PROBLEM DETAILS: Retype the entries below without any change.

Records drawn from a dataset:
════

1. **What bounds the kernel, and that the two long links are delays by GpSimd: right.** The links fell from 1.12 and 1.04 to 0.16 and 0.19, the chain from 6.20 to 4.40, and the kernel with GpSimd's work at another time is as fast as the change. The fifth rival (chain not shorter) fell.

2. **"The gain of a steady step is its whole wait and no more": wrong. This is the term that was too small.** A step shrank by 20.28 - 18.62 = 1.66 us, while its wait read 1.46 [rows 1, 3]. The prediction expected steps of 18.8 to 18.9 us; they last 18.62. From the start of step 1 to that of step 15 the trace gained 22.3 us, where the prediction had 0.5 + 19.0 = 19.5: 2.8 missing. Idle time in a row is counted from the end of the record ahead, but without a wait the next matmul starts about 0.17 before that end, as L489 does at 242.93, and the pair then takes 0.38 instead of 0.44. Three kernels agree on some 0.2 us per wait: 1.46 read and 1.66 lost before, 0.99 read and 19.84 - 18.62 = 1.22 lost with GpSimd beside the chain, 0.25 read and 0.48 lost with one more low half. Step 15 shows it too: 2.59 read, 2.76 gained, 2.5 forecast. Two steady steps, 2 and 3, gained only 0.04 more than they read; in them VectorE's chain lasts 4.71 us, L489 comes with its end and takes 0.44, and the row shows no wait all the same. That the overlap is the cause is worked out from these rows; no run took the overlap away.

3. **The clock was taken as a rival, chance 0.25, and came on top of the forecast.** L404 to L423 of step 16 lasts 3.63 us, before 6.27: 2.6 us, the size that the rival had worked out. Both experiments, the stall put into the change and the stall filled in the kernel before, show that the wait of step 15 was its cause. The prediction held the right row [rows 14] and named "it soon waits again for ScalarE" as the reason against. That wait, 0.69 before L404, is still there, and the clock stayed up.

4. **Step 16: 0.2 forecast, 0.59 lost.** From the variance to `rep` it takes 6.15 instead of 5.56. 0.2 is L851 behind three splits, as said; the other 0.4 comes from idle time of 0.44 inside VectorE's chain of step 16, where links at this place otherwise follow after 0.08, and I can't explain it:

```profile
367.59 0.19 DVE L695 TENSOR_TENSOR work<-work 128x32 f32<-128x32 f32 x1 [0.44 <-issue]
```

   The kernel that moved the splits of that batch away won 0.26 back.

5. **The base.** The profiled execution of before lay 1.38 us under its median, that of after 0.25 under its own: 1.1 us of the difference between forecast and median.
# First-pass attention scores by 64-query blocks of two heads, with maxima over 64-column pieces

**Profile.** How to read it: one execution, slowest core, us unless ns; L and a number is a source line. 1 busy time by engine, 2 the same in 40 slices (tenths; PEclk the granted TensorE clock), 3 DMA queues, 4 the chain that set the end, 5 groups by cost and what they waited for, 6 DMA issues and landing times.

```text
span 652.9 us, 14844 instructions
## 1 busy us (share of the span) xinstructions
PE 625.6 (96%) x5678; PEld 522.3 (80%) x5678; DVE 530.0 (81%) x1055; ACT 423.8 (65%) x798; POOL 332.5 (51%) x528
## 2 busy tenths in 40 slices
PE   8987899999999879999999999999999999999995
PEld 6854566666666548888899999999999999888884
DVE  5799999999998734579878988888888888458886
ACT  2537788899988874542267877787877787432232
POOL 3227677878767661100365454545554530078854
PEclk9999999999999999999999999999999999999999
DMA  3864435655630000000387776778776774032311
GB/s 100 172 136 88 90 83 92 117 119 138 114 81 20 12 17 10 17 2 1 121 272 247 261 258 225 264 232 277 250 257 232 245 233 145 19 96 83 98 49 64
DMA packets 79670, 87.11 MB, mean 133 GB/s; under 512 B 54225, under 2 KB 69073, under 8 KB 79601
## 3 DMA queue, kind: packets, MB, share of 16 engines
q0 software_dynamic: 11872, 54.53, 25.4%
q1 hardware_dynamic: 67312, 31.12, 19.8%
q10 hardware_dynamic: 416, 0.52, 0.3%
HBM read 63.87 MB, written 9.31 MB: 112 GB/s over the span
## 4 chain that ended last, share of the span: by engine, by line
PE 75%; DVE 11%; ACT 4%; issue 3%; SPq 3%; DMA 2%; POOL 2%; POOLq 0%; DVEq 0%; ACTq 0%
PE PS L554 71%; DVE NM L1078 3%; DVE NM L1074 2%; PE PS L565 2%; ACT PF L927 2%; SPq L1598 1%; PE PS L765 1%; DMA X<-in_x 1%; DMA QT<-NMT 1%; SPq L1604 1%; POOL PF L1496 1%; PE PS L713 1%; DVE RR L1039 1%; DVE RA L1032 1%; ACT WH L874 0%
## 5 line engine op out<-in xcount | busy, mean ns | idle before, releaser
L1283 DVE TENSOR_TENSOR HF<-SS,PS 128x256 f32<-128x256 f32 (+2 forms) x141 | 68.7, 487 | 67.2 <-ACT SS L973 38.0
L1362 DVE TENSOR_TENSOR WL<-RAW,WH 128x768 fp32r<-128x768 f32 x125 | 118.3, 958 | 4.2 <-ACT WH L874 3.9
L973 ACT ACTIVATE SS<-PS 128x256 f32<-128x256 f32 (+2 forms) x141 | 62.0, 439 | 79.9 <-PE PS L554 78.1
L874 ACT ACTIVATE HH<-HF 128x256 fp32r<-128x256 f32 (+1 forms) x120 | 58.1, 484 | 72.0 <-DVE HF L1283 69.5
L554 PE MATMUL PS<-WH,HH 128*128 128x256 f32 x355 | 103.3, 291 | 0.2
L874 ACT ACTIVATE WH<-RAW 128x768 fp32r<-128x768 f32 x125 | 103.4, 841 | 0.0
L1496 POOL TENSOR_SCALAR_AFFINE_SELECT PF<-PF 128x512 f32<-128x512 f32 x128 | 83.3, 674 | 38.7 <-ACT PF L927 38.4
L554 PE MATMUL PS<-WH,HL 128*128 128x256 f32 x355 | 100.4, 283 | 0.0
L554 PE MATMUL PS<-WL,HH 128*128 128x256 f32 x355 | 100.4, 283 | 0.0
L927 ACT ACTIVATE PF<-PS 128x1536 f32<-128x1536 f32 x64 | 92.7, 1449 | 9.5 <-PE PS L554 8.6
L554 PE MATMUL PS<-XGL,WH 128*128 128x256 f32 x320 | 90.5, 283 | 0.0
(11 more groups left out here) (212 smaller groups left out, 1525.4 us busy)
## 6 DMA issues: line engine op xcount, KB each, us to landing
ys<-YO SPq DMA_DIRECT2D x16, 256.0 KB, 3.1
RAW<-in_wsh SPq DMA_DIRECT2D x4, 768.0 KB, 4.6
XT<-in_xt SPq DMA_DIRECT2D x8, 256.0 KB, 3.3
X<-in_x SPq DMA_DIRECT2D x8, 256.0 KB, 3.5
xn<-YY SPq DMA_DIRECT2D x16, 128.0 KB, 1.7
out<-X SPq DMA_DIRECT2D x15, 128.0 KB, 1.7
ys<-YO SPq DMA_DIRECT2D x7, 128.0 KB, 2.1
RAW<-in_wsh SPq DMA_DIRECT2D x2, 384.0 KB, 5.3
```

════

EXERCISE RESULT:
1. **What bounds the kernel, and that the two long links are delays by GpSimd: right.** The links fell from 1.12 and 1.04 to 0.16 and 0.19, the chain from 6.20 to 4.40, and the kernel with GpSimd's work at another time is as fast as the change. The fifth rival (chain not shorter) fell.

2. **"The gain of a steady step is its whole wait and no more": wrong. This is the term that was too small.** A step shrank by 20.28 - 18.62 = 1.66 us, while its wait read 1.46 [rows 1, 3]. The prediction expected steps of 18.8 to 18.9 us; they last 18.62. From the start of step 1 to that of step 15 the trace gained 22.3 us, where the prediction had 0.5 + 19.0 = 19.5: 2.8 missing. Idle time in a row is counted from the end of the record ahead, but without a wait the next matmul starts about 0.17 before that end, as L489 does at 242.93, and the pair then takes 0.38 instead of 0.44. Three kernels agree on some 0.2 us per wait: 1.46 read and 1.66 lost before, 0.99 read and 19.84 - 18.62 = 1.22 lost with GpSimd beside the chain, 0.25 read and 0.48 lost with one more low half. Step 15 shows it too: 2.59 read, 2.76 gained, 2.5 forecast. Two steady steps, 2 and 3, gained only 0.04 more than they read; in them VectorE's chain lasts 4.71 us, L489 comes with its end and takes 0.44, and the row shows no wait all the same. That the overlap is the cause is worked out from these rows; no run took the overlap away.

3. **The clock was taken as a rival, chance 0.25, and came on top of the forecast.** L404 to L423 of step 16 lasts 3.63 us, before 6.27: 2.6 us, the size that the rival had worked out. Both experiments, the stall put into the change and the stall filled in the kernel before, show that the wait of step 15 was its cause. The prediction held the right row [rows 14] and named "it soon waits again for ScalarE" as the reason against. That wait, 0.69 before L404, is still there, and the clock stayed up.

4. **Step 16: 0.2 forecast, 0.59 lost.** From the variance to `rep` it takes 6.15 instead of 5.56. 0.2 is L851 behind three splits, as said; the other 0.4 comes from idle time of 0.44 inside VectorE's chain of step 16, where links at this place otherwise follow after 0.08, and I can't explain it:

```profile
367.59 0.19 DVE L695 TENSOR_TENSOR work<-work 128x32 f32<-128x32 f32 x1 [0.44 <-issue]
```

   The kernel that moved the splits of that batch away won 0.26 back.

5. **The base.** The profiled execution of before lay 1.38 us under its median, that of after 0.25 under its own: 1.1 us of the difference between forecast and median.
# First-pass attention scores by 64-query blocks of two heads, with maxima over 64-column pieces

**Profile.** How to read it: one execution, slowest core, us unless ns; L and a number is a source line. 1 busy time by engine, 2 the same in 40 slices (tenths; PEclk the granted TensorE clock), 3 DMA queues, 4 the chain that set the end, 5 groups by cost and what they waited for, 6 DMA issues and landing times.

```text
span 652.9 us, 14844 instructions
## 1 busy us (share of the span) xinstructions
PE 625.6 (96%) x5678; PEld 522.3 (80%) x5678; DVE 530.0 (81%) x1055; ACT 423.8 (65%) x798; POOL 332.5 (51%) x528
## 2 busy tenths in 40 slices
PE   8987899999999879999999999999999999999995
PEld 6854566666666548888899999999999999888884
DVE  5799999999998734579878988888888888458886
ACT  2537788899988874542267877787877787432232
POOL 3227677878767661100365454545554530078854
PEclk9999999999999999999999999999999999999999
DMA  3864435655630000000387776778776774032311
GB/s 100 172 136 88 90 83 92 117 119 138 114 81 20 12 17 10 17 2 1 121 272 247 261 258 225 264 232 277 250 257 232 245 233 145 19 96 83 98 49 64
DMA packets 79670, 87.11 MB, mean 133 GB/s; under 512 B 54225, under 2 KB 69073, under 8 KB 79601
## 3 DMA queue, kind: packets, MB, share of 16 engines
q0 software_dynamic: 11872, 54.53, 25.4%
q1 hardware_dynamic: 67312, 31.12, 19.8%
q10 hardware_dynamic: 416, 0.52, 0.3%
HBM read 63.87 MB, written 9.31 MB: 112 GB/s over the span
## 4 chain that ended last, share of the span: by engine, by line
PE 75%; DVE 11%; ACT 4%; issue 3%; SPq 3%; DMA 2%; POOL 2%; POOLq 0%; DVEq 0%; ACTq 0%
PE PS L554 71%; DVE NM L1078 3%; DVE NM L1074 2%; PE PS L565 2%; ACT PF L927 2%; SPq L1598 1%; PE PS L765 1%; DMA X<-in_x 1%; DMA QT<-NMT 1%; SPq L1604 1%; POOL PF L1496 1%; PE PS L713 1%; DVE RR L1039 1%; DVE RA L1032 1%; ACT WH L874 0%
## 5 line engine op out<-in xcount | busy, mean ns | idle before, releaser
L1283 DVE TENSOR_TENSOR HF<-SS,PS 128x256 f32<-128x256 f32 (+2 forms) x141 | 68.7, 487 | 67.2 <-ACT SS L973 38.0
L1362 DVE TENSOR_TENSOR WL<-RAW,WH 128x768 fp32r<-128x768 f32 x125 | 118.3, 958 | 4.2 <-ACT WH L874 3.9
L973 ACT ACTIVATE SS<-PS 128x256 f32<-128x256 f32 (+2 forms) x141 | 62.0, 439 | 79.9 <-PE PS L554 78.1
L874 ACT ACTIVATE HH<-HF 128x256 fp32r<-128x256 f32 (+1 forms) x120 | 58.1, 484 | 72.0 <-DVE HF L1283 69.5
L554 PE MATMUL PS<-WH,HH 128*128 128x256 f32 x355 | 103.3, 291 | 0.2
L874 ACT ACTIVATE WH<-RAW 128x768 fp32r<-128x768 f32 x125 | 103.4, 841 | 0.0
L1496 POOL TENSOR_SCALAR_AFFINE_SELECT PF<-PF 128x512 f32<-128x512 f32 x128 | 83.3, 674 | 38.7 <-ACT PF L927 38.4
L554 PE MATMUL PS<-WH,HL 128*128 128x256 f32 x355 | 100.4, 283 | 0.0
L554 PE MATMUL PS<-WL,HH 128*128 128x256 f32 x355 | 100.4, 283 | 0.0
L927 ACT ACTIVATE PF<-PS 128x1536 f32<-128x1536 f32 x64 | 92.7, 1449 | 9.5 <-PE PS L554 8.6
L554 PE MATMUL PS<-XGL,WH 128*128 128x256 f32 x320 | 90.5, 283 | 0.0
(11 more groups left out here) (212 smaller groups left out, 1525.4 us busy)
## 6 DMA issues: line engine op xcount, KB each, us to landing
ys<-YO SPq DMA_DIRECT2D x16, 256.0 KB, 3.1
RAW<-in_wsh SPq DMA_DIRECT2D x4, 768.0 KB, 4.6
XT<-in_xt SPq DMA_DIRECT2D x8, 256.0 KB, 3.3
X<-in_x SPq DMA_DIRECT2D x8, 256.0 KB, 3.5
xn<-YY SPq DMA_DIRECT2D x16, 128.0 KB, 1.7
out<-X SPq DMA_DIRECT2D x15, 128.0 KB, 1.7
ys<-YO SPq DMA_DIRECT2D x7, 128.0 KB, 2.1
RAW<-in_wsh SPq DMA_DIRECT2D x2, 384.0 KB, 5.3
```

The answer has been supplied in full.